Press "Enter" to skip to content

Mills MFA student memoirs queer liberation through music

Nana Aforo (known musically as Lines of Hour) has one microphone, one keyboard, a 2014 MacBook — and now, a full-length album produced with only those materials, “Alphonso Mango”. The 28-year-old Mills MFA graduate student spends hours mixing and mastering his songs, replaying them until the sound and message he wants to convey are just right. His music, he says, is memoir, documenting his journey of coming to accept his queerness and making sense of the sociopolitical forces around him.
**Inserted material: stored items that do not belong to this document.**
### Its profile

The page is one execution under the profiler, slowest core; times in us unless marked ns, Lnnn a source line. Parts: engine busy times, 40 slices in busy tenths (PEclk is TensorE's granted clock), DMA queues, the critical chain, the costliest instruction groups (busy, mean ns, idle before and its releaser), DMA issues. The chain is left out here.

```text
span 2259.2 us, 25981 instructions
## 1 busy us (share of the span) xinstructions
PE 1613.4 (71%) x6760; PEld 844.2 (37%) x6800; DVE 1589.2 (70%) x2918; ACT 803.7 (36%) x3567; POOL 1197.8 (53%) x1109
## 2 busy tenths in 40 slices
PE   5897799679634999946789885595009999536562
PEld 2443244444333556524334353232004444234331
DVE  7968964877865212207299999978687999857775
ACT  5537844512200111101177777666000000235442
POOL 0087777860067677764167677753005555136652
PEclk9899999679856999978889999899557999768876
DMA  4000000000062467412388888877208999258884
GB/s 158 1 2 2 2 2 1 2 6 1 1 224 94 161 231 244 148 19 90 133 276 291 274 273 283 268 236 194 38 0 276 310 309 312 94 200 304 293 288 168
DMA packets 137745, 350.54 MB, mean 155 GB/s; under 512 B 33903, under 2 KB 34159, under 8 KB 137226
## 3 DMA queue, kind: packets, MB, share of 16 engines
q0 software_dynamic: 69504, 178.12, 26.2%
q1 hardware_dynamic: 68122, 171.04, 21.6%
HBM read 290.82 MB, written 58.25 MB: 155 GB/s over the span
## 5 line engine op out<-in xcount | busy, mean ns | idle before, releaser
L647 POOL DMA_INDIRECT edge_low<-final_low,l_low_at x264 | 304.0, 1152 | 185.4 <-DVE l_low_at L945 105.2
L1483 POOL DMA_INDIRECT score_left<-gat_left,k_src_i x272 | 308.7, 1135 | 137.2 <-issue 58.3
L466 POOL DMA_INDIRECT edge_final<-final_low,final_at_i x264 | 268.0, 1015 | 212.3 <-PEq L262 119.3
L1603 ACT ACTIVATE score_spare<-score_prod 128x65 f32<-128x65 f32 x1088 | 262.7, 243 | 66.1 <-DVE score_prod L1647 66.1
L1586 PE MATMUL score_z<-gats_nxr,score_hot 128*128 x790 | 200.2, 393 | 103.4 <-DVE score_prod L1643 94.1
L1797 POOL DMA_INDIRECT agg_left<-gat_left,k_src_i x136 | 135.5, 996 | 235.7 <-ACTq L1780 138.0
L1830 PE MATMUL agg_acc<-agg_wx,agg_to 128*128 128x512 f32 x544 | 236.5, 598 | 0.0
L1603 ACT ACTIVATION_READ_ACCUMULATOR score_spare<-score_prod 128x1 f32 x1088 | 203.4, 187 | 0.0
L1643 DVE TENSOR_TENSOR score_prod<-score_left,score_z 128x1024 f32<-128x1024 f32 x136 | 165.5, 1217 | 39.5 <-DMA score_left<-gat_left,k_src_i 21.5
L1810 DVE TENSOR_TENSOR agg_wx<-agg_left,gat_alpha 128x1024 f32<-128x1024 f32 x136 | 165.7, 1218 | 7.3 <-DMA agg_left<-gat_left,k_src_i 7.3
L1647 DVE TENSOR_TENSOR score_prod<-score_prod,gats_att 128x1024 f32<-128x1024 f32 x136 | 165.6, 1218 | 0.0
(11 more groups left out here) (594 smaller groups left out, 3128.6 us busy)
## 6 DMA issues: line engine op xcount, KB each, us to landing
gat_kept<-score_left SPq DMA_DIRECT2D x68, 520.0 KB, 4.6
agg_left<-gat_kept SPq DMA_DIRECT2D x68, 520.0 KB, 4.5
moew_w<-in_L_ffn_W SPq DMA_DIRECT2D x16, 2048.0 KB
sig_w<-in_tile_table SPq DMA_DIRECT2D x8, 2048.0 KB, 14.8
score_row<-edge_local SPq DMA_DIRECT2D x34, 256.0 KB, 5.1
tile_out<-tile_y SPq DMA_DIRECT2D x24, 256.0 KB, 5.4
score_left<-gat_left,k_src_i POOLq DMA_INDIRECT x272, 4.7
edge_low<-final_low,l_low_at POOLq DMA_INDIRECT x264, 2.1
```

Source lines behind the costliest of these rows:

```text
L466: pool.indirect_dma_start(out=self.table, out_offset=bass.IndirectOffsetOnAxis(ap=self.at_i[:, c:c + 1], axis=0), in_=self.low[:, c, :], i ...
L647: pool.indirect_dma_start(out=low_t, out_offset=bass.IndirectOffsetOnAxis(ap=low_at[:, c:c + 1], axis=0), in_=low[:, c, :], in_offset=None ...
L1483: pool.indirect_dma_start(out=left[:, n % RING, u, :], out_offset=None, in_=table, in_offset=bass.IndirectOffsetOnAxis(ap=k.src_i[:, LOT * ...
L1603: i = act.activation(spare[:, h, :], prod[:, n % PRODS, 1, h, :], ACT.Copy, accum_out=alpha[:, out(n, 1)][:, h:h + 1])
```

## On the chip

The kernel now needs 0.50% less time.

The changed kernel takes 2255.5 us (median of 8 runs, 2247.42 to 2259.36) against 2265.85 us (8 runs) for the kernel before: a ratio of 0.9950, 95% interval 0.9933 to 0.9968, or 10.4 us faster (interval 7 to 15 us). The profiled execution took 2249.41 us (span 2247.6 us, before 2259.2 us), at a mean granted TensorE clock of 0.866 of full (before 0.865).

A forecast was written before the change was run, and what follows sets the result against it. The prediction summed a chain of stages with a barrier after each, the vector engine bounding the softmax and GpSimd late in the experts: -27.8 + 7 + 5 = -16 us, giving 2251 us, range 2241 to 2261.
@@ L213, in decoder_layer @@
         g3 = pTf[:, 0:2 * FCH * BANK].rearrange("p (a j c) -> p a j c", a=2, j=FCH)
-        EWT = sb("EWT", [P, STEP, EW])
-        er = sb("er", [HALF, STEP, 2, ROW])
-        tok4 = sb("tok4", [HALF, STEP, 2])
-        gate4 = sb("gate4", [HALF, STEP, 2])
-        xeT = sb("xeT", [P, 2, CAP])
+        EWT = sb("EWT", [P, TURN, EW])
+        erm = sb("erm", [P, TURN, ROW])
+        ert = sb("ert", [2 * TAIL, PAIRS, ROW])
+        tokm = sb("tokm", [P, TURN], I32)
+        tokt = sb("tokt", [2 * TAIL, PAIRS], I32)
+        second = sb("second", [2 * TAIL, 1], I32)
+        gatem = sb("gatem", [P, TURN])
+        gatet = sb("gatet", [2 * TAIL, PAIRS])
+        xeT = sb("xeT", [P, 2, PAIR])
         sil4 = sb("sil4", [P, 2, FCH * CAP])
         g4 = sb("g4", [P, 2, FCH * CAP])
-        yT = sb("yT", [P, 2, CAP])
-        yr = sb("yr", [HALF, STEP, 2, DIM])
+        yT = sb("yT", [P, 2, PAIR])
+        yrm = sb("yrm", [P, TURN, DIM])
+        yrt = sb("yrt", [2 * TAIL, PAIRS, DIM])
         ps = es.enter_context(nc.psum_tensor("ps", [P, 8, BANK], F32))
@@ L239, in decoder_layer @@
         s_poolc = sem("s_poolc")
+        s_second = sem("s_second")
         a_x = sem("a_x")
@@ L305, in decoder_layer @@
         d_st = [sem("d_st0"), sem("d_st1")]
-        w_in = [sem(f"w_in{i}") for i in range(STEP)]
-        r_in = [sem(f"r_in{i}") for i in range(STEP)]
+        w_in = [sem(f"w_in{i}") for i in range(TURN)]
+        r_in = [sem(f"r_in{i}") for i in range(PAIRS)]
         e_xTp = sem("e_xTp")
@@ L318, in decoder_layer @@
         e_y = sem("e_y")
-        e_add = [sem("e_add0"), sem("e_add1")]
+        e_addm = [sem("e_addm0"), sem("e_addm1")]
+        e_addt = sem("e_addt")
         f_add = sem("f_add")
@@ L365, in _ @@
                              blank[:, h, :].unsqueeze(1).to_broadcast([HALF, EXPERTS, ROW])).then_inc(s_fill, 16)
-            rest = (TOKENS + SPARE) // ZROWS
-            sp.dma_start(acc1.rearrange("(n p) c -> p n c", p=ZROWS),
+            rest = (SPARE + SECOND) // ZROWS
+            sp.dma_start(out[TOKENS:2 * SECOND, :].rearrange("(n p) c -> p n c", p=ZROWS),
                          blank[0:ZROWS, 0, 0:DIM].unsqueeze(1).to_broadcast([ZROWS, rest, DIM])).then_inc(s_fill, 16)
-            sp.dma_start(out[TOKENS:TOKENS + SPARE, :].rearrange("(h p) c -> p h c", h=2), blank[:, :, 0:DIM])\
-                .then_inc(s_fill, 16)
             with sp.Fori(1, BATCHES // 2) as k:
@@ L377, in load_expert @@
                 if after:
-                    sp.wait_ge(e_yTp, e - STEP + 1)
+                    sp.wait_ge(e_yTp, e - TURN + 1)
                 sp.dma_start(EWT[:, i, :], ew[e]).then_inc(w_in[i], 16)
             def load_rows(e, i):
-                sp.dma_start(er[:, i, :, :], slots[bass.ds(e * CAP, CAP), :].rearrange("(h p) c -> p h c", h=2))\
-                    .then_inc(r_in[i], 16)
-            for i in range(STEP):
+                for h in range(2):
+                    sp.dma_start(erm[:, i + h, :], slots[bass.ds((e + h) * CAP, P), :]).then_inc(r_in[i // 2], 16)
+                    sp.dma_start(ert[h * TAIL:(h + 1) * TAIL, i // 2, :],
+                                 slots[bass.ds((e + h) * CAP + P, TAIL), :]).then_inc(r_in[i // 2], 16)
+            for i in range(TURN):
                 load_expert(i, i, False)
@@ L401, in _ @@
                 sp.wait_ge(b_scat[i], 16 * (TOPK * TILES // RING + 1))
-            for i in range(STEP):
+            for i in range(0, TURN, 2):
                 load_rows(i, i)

Aforo cites Jay-Z and Paul McCartney‘s musical storytelling as inspiration. He layers his voice to create haunting harmonies mixed with exciting synths and sweet keyboard melodies.


Aforo’s voice isn’t the only one on Alphonso Mango, however. One song features a heartfelt interview with his mother, and another contains an excerpt from a 1987 Margaret Thatcher speech in which she discussed Section 28, a collection of laws that outlawed the “promotion of homosexuality” by British local government, including in schools. Aforo is telling his own story, he says, but also the history of queer civil rights.

He says, “Where we’re coming from historically is inevitably bound up in the political progression of the country, as it relates to civil liberties and things like that. And so I think it becomes important then to acknowledge political issues relating to the liberation of people, and in this case, liberation [of queer people] directly. And so it’s just trying to understand that and say, ‘look at this’, or ‘don’t sweep it under the rug’, because we need to look at this history so that we don’t repeat ourselves.”

Through the political turmoil, Aforo speaks in the interview of the importance of community for queer people. During his coming-out process, he garnered strength from the words of his father.

“[My father] said something to me that really finally fully liberated me and, any religious affiliation aside, he said to me, ‘God doesn’t make junk’. And when he said that to me, the last little bit of whatever shame was in me was gone.”

In “To Myself”, the album’s seventh track, Aforo uses recordings of the organs at his childhood church in his hometown of Minneapolis. This was a nod to the role religion played in his life growing up, he says. Aforo believes that music is powerful and has the ability to affirm queer people who may feel alone in their identity. Community, he says, doesn’t stop at the people physically near you.

“Music is very powerful. It’s something that goes out into the world and lets the person who listens to it know that they are not alone in their experience and others resonate with their experience, and I think that is key […] There’s music that isn’t afraid to discuss queer themes or anything of the sort. Then you have this liberating experience for queer children that listen to it, and it creates this kind of affinity to to build community, from afar.”

Aforo hopes his music can contribute to a feeling of belonging for queer people near and far, and that his artistic process will inspire others to make honest art of their own, even if it feels difficult at first — as it did for him.

“When you’re writing music for the first time, don’t be afraid to suck in public. […] Do it loudly so that everybody can hear. I had to make [a first album, before Alphonso Mango] that was okay. It had a lot of flaws, but I put it out for everyone to hear. The act of putting it out was liberating in that I allowed myself to take a project from beginning to completion and then didn’t allow quality from [lack of] experience to stop it from coming out. And once I did that, I was able to look at it from an outside perspective and assess it so that I could understand how to improve as a musician and as a maker. Yeah. So don’t be afraid to suck in front of people. It’s important and it’s gonna happen.”

Alphonso Mango” by Lines of Hour is now available on all streaming services.